__What the task asks__: Across the entries below, how many lines contain the string "them"? Only the number is wanted.

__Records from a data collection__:
=== Begin Enclosure ===
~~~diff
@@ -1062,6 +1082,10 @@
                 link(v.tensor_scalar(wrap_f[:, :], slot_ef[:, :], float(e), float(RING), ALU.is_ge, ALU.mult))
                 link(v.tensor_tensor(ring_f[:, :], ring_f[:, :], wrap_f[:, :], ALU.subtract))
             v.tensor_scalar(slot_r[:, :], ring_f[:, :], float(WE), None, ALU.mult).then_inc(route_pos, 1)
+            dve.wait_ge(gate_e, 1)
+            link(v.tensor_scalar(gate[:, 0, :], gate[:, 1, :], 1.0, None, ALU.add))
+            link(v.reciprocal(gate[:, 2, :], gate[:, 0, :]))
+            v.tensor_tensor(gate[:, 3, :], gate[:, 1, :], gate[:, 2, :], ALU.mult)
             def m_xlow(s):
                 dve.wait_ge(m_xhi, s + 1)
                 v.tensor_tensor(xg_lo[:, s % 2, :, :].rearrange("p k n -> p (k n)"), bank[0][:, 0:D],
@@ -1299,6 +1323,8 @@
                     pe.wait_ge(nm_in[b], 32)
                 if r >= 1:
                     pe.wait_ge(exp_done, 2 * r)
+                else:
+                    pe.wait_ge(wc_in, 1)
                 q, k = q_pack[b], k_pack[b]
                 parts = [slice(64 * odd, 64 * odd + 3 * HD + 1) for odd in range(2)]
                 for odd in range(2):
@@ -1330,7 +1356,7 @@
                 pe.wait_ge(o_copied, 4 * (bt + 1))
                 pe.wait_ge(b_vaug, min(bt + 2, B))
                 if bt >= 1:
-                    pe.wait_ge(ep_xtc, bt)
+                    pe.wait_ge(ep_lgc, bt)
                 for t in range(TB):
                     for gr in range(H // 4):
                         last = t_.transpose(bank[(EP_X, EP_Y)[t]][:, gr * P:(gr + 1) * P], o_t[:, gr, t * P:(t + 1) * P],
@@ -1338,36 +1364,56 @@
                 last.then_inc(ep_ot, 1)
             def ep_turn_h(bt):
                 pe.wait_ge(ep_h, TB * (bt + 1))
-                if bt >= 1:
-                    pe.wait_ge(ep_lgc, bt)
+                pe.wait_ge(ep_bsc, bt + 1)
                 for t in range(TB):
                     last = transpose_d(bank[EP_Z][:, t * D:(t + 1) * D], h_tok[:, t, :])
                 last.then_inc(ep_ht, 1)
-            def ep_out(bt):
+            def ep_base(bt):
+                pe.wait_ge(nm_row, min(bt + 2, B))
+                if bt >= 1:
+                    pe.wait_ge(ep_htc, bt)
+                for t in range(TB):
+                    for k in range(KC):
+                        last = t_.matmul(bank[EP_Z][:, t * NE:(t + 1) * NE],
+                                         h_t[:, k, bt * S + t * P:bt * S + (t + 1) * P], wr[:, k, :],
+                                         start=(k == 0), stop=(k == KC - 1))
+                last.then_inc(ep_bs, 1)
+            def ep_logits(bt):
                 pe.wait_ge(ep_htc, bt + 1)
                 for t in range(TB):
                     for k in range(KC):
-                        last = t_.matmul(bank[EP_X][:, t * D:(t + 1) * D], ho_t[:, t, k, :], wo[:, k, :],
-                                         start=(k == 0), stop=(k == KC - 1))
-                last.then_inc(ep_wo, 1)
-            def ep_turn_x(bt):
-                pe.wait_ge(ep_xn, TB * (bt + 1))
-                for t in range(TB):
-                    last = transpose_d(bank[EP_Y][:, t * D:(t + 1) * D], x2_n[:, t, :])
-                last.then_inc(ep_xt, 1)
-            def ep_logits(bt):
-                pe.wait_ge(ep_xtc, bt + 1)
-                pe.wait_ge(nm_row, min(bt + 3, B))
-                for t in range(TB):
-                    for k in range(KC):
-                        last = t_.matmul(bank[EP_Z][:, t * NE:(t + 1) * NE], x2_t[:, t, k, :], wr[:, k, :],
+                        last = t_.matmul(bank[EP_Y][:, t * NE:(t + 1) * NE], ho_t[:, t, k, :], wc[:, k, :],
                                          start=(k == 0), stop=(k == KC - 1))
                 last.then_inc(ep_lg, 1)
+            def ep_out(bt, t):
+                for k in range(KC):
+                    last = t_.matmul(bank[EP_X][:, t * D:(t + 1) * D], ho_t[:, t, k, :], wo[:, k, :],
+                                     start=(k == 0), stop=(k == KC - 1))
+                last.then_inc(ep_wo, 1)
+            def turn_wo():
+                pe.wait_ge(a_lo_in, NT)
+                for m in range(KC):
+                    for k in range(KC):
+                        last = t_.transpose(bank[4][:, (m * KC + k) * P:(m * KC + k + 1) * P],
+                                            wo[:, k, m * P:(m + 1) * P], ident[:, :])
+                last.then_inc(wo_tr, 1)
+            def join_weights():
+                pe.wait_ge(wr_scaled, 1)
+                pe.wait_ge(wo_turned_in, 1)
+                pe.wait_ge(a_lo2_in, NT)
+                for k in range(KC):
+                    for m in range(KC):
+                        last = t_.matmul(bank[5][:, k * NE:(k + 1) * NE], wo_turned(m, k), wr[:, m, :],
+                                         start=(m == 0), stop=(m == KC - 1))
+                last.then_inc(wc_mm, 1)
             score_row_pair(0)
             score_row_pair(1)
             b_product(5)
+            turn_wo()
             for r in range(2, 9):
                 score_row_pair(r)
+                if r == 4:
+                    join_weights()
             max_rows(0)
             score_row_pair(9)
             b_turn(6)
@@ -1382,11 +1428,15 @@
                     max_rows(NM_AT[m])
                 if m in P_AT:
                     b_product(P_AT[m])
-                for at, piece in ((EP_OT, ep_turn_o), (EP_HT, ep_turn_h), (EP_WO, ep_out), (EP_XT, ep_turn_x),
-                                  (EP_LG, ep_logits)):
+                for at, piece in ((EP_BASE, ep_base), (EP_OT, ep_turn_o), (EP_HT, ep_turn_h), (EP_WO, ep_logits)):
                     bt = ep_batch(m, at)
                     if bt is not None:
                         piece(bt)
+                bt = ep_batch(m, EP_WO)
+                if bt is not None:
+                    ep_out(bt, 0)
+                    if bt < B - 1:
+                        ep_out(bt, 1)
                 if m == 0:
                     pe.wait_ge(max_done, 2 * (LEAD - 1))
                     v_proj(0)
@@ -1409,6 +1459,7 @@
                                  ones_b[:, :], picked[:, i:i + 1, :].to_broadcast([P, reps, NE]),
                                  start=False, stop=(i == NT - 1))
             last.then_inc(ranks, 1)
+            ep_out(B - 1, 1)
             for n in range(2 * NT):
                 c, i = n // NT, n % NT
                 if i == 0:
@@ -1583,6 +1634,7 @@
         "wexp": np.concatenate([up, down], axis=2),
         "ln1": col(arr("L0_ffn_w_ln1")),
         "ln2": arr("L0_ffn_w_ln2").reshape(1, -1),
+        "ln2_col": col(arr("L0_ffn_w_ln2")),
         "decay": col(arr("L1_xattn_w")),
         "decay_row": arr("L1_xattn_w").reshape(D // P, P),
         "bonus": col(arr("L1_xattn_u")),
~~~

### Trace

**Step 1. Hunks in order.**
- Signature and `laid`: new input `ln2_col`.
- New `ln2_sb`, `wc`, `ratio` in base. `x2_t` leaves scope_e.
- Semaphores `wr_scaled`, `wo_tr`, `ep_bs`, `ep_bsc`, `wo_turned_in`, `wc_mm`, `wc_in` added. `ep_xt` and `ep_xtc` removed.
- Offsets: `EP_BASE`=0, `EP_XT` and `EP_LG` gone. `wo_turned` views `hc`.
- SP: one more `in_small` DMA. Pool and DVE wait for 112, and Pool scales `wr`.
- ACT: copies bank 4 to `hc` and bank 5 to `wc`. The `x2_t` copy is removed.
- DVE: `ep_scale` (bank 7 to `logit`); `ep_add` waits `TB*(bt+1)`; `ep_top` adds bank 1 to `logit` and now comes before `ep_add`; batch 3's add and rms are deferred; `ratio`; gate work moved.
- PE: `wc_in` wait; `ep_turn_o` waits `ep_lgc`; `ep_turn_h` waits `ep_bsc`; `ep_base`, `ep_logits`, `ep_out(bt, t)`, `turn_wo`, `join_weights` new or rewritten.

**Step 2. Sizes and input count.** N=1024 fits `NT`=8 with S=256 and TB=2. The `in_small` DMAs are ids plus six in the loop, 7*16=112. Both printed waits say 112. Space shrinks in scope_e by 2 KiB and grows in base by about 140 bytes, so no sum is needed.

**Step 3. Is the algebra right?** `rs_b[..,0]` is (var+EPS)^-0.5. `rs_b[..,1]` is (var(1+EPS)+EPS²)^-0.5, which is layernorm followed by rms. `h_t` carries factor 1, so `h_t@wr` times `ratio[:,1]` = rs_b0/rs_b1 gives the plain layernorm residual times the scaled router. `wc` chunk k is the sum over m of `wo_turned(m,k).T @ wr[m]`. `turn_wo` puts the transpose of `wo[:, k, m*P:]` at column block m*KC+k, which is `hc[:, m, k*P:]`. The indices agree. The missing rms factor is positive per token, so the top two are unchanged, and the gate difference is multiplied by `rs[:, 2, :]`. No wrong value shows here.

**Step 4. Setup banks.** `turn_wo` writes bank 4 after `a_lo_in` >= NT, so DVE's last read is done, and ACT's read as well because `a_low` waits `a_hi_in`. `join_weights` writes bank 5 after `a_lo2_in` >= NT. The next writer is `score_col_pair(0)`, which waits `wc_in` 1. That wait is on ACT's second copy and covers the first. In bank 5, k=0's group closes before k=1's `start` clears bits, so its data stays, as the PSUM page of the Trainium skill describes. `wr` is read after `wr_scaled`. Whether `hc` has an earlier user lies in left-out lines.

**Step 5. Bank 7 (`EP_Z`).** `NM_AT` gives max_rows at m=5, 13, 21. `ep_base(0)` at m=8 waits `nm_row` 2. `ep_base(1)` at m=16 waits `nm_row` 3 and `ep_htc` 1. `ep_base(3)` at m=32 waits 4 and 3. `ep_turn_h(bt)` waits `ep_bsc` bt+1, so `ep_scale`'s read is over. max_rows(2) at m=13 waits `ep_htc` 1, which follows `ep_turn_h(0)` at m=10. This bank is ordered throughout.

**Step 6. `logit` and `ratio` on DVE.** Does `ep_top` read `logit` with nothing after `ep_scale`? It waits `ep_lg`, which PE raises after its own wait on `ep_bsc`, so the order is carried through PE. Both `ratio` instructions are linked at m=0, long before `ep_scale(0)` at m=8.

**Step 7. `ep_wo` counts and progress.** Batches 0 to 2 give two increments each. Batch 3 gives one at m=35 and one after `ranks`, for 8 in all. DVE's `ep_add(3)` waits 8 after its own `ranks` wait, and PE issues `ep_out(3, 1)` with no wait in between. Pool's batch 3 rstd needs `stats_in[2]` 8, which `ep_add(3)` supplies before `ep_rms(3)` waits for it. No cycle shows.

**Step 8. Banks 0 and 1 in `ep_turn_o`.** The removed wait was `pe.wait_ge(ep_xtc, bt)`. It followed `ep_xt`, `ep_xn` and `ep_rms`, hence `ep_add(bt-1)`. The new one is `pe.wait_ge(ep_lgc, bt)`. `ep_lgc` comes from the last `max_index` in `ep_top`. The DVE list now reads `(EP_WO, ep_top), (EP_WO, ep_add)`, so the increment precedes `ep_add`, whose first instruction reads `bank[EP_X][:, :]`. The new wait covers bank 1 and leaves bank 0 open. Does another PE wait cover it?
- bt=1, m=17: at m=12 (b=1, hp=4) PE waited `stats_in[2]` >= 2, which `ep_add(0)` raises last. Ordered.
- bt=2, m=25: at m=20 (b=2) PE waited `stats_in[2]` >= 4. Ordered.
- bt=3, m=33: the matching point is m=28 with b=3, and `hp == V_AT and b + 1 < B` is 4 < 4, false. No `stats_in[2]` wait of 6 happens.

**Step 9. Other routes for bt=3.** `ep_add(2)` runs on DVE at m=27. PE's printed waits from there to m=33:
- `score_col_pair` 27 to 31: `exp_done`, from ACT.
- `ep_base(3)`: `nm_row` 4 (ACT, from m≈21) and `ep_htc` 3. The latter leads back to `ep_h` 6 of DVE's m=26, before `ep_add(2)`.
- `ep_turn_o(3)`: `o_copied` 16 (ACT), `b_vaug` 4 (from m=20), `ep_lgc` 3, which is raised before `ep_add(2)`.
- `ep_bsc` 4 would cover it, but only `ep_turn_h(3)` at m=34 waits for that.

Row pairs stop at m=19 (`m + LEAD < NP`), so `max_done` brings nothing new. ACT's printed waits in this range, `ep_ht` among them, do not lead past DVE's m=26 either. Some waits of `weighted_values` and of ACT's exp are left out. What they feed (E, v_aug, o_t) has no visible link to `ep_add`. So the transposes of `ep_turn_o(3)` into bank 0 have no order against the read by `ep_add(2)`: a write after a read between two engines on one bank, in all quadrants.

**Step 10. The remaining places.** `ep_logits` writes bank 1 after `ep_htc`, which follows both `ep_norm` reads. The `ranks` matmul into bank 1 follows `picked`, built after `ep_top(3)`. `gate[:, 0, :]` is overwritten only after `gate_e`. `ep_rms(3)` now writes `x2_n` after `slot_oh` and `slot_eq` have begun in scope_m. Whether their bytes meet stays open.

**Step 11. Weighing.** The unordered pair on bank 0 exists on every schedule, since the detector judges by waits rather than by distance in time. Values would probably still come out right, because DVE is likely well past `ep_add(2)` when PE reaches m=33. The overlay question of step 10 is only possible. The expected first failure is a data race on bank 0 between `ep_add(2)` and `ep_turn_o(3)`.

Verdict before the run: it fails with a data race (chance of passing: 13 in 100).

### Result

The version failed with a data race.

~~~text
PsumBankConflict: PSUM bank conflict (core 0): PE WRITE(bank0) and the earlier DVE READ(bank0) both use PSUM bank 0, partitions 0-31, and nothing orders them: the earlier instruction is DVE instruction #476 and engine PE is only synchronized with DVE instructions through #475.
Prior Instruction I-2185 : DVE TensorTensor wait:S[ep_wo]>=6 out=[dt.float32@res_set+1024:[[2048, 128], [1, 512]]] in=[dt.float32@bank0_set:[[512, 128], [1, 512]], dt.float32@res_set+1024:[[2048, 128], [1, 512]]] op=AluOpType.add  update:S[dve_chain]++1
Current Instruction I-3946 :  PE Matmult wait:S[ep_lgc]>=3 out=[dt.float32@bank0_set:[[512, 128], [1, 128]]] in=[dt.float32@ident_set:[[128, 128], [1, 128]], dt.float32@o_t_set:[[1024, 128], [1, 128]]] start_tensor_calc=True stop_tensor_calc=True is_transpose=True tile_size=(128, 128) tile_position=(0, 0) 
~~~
=== End Enclosure ===
__Solution below__: 2